An interesting approach for SQL query optimization reducing the number of generated and cached query execution plans.
Background
Let's look at these two SQL queries:
select x from y where z in (1, 2, 3)
select x from y where z in (2, 3, 4)
The database query engine will create query plans for each one and cache them. This is because the queries are different. No matter that they may use the same query plan, they are different as much as the database engine is concerned. To reuse a cached query execution plan the query must literally match a previously executed SQL statement with a cached plan, character per character.
Parametrization
The way to deal with this is to parametrize the queries
@p1 = 1, @p2 = 2, @p3 = 3
select x from y where z in (@p1, @p2, @p3)
@p1 = 2, @p2 = 3, @p3 = 4
select x from y where z in (@p1, @p2, @p3)
Now both queries will reuse the same query execution plan.
But the use of IN
keyword implies we don't know the exact number of values we will want to match. If we look at these queries - we will again have an execution plan generated for each one:
select x from y where z in (@p1, @p2, @p3)
select x from y where z in (@p1, @p2, @p3, @p4)
select x from y where z in (@p1, @p2, @p3, @p4, @p5)
Parameter Padding
A technique called "parameter padding" can reduce the query execution plans generated and cached. We need to define a set of numbers of parameters and construct queries so the number of their parameters aligns with the numbers in the set. When a query has the exact number of parameters matching a value in the set then we are ok. Otherwise, we choose the minimum number in the set higher than the number of parameters we need to pass. For the surplus parameters we "pad" them by repeating one of the parameter values.
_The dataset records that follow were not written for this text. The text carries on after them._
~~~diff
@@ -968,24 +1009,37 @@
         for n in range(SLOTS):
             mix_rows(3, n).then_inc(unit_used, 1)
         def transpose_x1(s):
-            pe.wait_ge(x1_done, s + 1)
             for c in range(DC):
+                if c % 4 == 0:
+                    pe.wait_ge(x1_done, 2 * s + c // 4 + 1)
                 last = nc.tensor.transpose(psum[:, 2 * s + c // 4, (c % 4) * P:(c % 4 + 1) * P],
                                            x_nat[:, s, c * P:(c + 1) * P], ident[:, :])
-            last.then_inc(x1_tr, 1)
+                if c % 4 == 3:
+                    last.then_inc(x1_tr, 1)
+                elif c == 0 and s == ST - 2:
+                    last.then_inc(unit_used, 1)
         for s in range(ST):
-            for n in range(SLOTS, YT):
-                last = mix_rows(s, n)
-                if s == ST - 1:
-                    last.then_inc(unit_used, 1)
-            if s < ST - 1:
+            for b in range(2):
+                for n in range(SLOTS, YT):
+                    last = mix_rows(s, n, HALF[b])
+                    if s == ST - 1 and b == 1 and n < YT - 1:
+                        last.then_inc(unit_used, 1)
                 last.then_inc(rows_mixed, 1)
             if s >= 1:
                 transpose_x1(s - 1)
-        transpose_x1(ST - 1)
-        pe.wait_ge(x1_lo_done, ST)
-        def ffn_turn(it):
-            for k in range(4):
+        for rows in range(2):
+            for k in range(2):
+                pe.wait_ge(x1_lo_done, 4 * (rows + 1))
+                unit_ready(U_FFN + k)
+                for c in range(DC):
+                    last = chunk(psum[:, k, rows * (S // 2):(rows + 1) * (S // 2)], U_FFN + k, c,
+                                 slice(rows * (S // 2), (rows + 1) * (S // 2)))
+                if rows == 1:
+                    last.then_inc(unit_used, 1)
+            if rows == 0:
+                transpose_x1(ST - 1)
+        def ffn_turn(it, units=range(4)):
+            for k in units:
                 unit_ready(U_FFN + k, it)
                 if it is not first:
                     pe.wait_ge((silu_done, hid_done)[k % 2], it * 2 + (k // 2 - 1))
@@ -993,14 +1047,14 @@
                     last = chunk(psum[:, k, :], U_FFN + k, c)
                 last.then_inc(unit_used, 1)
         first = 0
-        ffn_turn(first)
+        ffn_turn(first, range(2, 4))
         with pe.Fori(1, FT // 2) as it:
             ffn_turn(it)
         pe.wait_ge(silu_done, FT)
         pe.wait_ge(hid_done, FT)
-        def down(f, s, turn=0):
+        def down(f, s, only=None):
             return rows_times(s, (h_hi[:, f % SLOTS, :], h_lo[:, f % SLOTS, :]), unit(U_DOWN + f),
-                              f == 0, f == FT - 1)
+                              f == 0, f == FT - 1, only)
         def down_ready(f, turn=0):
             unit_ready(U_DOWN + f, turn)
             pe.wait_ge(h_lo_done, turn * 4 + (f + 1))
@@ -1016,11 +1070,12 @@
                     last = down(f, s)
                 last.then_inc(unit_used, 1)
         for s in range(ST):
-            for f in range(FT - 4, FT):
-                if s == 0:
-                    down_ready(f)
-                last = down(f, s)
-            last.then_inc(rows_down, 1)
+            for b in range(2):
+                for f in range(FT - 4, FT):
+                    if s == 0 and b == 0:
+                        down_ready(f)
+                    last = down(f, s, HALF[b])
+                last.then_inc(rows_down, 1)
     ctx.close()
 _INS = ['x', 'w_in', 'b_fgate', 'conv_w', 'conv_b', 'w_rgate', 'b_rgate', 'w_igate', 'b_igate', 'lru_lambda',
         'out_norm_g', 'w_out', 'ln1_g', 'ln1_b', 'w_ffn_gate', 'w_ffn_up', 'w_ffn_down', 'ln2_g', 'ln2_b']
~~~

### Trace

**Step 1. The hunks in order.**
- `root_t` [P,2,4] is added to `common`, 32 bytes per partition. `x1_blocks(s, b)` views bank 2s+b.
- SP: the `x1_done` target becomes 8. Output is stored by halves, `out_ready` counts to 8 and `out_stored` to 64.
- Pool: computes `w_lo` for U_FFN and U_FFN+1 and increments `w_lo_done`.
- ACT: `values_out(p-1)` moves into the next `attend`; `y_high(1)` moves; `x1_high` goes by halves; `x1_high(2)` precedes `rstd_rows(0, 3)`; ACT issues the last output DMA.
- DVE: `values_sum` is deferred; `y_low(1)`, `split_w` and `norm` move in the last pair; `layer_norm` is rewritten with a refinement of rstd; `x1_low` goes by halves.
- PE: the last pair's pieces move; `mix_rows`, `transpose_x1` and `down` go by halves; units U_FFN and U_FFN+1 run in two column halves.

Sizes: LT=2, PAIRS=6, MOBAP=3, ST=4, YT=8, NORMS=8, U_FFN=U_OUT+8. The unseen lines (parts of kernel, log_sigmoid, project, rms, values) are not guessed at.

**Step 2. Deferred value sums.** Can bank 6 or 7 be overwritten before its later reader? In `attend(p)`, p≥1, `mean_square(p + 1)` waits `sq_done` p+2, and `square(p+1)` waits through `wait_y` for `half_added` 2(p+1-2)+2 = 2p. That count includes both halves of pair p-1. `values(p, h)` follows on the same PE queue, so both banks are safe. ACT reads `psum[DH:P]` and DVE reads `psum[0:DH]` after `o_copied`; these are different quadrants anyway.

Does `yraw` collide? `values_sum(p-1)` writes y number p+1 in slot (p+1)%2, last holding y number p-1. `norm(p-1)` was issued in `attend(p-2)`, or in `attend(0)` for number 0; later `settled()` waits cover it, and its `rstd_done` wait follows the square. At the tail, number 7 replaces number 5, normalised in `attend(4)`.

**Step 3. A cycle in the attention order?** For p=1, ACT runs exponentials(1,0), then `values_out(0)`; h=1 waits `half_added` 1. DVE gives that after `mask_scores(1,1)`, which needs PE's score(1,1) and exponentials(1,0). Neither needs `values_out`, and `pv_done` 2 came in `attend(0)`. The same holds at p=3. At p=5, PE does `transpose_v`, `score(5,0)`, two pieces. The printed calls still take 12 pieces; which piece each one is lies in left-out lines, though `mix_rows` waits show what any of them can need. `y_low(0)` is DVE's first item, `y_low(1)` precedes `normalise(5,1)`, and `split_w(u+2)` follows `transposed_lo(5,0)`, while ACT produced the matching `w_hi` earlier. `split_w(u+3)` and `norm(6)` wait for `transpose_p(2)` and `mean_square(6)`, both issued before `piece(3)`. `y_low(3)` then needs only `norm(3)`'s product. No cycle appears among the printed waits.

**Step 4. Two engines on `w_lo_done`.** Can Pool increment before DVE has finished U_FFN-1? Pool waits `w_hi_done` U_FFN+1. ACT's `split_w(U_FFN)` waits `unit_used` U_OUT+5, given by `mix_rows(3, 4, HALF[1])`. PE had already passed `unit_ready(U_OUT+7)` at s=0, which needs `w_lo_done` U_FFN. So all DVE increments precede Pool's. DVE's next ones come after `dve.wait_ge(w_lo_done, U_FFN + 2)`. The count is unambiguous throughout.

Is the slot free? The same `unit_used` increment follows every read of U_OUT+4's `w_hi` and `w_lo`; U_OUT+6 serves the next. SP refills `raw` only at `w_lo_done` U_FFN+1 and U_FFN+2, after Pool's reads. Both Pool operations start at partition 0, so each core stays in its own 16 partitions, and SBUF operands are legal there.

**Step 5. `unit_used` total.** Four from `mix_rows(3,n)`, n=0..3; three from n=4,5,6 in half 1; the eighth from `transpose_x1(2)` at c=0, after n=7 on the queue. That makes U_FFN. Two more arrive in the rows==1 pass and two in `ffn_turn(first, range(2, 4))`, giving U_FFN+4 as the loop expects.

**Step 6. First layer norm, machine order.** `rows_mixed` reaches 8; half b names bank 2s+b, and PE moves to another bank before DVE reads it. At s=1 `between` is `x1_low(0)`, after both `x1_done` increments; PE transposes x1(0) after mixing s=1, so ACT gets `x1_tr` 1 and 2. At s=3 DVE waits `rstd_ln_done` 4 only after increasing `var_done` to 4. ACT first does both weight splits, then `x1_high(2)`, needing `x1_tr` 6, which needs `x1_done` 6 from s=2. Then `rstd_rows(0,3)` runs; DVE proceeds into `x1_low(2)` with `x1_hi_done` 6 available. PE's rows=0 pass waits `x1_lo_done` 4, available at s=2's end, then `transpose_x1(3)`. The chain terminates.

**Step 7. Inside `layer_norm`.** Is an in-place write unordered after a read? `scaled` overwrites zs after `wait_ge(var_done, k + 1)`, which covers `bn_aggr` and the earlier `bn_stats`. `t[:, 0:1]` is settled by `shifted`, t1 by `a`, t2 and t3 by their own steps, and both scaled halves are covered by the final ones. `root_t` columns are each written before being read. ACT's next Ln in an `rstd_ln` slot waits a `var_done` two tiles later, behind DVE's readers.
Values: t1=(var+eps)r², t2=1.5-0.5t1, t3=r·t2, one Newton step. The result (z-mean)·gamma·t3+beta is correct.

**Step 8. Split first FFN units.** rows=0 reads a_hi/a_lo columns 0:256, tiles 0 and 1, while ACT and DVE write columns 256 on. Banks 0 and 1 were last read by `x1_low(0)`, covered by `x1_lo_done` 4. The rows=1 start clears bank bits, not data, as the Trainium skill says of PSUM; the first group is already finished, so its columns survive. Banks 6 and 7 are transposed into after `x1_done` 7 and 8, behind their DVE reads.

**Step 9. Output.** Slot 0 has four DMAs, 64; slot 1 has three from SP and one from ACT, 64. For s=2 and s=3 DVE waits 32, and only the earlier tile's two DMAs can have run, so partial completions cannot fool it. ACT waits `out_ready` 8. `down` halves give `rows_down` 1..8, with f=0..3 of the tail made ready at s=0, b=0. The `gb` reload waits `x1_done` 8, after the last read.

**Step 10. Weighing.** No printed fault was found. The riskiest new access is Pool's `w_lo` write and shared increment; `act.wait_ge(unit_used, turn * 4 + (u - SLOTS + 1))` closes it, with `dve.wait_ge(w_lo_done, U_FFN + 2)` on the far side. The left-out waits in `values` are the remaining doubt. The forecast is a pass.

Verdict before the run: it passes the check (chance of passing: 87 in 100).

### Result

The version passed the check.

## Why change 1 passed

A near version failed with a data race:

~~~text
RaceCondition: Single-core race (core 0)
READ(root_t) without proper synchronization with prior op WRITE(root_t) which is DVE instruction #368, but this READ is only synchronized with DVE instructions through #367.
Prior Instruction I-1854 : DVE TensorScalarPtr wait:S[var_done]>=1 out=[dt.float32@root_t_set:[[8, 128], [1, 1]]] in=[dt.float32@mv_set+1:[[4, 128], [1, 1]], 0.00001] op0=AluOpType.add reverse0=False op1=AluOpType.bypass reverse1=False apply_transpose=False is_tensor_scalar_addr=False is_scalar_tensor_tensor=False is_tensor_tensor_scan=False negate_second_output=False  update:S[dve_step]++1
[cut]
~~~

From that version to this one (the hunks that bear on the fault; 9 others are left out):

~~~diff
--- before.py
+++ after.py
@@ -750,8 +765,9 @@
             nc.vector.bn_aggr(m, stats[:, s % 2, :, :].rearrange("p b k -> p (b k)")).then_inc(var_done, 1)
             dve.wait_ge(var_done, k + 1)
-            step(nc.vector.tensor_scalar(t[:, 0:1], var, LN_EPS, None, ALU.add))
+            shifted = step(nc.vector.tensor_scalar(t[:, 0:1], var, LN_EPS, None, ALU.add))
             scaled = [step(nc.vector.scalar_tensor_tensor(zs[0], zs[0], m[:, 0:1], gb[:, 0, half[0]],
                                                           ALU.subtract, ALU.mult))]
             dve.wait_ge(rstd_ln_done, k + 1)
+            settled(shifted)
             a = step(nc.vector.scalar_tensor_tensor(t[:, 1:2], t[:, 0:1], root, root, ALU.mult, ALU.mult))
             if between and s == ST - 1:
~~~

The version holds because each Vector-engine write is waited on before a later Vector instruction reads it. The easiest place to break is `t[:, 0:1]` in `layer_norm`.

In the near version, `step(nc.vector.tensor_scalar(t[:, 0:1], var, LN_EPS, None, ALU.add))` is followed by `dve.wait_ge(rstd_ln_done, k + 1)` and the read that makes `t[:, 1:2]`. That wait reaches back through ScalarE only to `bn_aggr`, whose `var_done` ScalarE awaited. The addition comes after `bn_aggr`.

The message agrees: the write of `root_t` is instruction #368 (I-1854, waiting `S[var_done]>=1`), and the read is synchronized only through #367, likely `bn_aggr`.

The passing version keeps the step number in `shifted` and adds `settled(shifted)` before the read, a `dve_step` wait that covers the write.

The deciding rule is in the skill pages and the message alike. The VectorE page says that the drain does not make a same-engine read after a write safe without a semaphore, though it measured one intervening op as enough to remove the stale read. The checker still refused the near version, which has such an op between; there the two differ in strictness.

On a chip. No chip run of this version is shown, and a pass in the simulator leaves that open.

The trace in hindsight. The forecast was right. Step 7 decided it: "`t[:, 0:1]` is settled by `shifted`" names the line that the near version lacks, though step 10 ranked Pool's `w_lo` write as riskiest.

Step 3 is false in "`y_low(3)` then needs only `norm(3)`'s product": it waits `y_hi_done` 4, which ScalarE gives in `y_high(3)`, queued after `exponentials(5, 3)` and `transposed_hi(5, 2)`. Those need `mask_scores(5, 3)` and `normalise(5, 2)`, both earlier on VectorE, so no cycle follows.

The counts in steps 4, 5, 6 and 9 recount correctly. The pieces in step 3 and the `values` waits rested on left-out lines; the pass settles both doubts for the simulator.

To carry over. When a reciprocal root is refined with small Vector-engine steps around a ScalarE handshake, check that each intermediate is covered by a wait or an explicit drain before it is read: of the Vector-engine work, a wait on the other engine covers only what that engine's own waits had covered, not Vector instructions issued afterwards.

Let's apply this to the last example. Let us choose our set of parameter numbers to be 4, 8, 12, etc.
@p1 = 1, @p2 = 2, @p3 = 3, @p4 = 3
select x from y where z in (@p1, @p2, @p3, @p4) <-- "pad" @p4 giving it the same value as @p3
@p1 = 5, @p2 = 6 @p3 = 7, @p4 = 8
select x from y where z in (@p1, @p2, @p3, @p4)
@p1 = 5, @p2 = 6 @p3 = 7, @p4 = 8, @p5 = 9, @p6 = 9 @p7 = 9, @p8 = 9
select x from y where z in (@p1, @p2, @p3, @p4, @p5, @p6, @p7, @p8) <-- again "pad" last 3 parameters
Now the first two queries will reuse the same execution plan. We made them the same by adding parameter to the first one and repeating the 3rd one's value. We did the same "padding" for the third query, repeating the last value three additional times to bring the number of parameters to 8.
In fact, all such queries having up to 4 parameters will reuse the same plan, all having 5 to 8 will reuse the same plan, and so on. We effectively reduced the number of generated and cached query execution plans from the maximum possible 8 to a maximum of 2 for the given example.
Selecting the set of numbers for parameters will depend on concrete query patterns. They may form uniform or non-uniform intervals. There is no "one to fit them all" and we'll need to figure out what works best on a per-case basis.
Note that for this to work:
- the database we use generates and caches query execution plans,
- for a given query we need to use the same set of parameter numbers.
Conclusion
Parameter padding is a way to optimize queries using the IN
SQL keyword when the parameter number is varying. We do this by reducing the number of generated and cached execution plans. As for everything related to performance improvements - don't take it as a fact, always measure!